PROBLEM DETAILS:
In the listing, some lines may hold the string "shifted"; report how many do, as a bare number.
══ MATERIALS PROVIDED ══
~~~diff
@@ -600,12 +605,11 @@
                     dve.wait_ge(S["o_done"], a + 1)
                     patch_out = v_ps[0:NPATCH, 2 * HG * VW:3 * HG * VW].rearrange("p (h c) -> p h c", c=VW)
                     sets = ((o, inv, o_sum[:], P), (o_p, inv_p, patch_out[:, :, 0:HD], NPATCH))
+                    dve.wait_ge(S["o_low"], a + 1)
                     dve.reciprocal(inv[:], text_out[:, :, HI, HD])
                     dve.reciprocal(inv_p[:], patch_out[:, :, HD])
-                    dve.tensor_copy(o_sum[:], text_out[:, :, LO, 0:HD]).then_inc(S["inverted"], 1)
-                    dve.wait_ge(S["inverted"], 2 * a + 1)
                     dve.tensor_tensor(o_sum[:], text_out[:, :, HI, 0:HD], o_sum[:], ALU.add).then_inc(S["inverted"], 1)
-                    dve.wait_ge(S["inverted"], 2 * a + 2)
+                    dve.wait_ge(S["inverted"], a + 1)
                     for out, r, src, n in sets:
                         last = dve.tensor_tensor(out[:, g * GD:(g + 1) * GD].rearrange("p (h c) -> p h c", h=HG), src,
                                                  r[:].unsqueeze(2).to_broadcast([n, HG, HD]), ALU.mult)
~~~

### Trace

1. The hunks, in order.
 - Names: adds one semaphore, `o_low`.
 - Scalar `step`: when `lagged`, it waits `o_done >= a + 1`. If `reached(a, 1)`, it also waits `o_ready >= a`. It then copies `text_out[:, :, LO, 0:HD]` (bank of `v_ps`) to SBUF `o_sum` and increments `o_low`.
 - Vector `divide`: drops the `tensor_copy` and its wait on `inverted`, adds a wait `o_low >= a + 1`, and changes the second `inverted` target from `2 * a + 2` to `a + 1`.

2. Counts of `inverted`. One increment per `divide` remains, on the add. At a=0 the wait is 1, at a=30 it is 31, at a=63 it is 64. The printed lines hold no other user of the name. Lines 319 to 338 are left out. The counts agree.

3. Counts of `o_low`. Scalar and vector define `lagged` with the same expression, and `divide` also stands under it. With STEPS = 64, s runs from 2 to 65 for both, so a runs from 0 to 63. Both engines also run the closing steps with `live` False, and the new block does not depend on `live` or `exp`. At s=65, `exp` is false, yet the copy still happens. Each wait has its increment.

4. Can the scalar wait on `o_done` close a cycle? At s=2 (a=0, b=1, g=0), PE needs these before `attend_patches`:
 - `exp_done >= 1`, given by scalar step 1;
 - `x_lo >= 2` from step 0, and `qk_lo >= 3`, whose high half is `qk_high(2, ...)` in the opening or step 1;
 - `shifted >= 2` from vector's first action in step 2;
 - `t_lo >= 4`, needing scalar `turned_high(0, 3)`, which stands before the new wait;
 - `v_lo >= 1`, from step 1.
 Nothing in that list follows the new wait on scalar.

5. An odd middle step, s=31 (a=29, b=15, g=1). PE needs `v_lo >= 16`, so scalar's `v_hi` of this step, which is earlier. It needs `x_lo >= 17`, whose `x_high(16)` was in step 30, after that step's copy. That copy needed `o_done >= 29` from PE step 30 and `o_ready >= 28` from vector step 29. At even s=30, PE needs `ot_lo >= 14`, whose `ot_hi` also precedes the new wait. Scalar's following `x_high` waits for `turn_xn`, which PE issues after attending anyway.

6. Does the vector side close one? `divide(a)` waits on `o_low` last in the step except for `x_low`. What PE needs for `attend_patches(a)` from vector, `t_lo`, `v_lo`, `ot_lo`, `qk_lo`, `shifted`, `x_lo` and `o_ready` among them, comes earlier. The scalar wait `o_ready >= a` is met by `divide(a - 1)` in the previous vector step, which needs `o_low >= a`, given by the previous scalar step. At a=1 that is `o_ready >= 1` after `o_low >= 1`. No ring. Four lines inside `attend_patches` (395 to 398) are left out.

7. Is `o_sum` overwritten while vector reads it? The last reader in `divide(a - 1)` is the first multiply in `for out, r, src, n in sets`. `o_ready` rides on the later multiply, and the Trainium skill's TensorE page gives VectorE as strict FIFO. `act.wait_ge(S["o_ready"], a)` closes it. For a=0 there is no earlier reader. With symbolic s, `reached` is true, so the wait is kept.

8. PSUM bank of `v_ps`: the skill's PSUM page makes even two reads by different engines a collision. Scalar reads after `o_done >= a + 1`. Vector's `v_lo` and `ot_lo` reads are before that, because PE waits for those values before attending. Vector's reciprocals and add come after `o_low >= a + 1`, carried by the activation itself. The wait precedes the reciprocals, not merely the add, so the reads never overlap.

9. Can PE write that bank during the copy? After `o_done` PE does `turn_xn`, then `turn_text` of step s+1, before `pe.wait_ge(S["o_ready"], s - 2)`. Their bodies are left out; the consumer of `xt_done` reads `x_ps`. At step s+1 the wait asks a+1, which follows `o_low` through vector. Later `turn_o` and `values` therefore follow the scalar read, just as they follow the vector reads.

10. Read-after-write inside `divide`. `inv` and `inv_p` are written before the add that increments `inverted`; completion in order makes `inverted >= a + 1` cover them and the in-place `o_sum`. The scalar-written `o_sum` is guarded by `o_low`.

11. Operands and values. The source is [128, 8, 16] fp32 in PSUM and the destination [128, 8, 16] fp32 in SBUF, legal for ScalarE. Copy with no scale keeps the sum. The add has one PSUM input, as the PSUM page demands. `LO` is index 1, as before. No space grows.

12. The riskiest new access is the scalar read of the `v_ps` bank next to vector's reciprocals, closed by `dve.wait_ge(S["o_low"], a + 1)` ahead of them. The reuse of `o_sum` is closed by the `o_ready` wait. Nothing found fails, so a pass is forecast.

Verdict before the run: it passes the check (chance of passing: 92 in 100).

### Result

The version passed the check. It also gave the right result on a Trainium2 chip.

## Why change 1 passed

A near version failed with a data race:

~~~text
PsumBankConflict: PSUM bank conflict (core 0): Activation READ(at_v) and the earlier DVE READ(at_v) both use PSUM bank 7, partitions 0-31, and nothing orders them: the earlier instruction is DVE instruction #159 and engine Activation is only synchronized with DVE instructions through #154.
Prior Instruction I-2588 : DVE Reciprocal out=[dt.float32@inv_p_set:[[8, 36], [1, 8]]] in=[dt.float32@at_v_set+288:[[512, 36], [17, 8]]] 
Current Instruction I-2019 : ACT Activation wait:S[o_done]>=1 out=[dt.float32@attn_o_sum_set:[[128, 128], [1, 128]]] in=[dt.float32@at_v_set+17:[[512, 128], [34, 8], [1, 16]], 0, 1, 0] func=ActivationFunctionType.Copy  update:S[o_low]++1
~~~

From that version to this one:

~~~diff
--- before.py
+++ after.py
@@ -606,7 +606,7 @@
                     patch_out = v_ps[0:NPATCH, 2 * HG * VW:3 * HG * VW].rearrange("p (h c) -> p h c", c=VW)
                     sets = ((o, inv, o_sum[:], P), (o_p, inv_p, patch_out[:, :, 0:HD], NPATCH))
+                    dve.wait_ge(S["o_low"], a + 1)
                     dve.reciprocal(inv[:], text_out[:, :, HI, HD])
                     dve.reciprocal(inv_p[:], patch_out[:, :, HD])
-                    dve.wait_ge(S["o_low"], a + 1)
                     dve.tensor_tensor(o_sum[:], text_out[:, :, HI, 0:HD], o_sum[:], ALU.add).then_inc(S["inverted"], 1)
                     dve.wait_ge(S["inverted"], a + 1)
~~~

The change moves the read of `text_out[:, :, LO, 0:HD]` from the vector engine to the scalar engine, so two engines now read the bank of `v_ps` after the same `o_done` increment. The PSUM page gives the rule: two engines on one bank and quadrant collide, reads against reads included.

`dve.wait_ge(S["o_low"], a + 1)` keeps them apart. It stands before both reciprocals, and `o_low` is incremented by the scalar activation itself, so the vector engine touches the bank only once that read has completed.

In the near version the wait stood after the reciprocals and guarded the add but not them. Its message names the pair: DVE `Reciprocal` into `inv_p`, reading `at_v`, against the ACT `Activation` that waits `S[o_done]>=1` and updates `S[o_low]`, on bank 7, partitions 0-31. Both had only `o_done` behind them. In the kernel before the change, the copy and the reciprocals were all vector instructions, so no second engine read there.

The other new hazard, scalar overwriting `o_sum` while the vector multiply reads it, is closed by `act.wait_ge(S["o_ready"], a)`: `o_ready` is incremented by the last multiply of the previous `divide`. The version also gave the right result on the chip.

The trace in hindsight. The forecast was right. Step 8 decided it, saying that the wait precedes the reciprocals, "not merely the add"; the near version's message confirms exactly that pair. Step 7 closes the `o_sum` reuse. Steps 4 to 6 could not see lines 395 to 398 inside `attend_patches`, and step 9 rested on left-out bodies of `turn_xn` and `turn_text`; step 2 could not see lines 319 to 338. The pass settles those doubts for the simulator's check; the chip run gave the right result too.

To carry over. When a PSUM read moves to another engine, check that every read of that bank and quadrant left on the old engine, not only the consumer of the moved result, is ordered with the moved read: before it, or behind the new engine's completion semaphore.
═══
OUTPUT OF THE EXERCISE:
2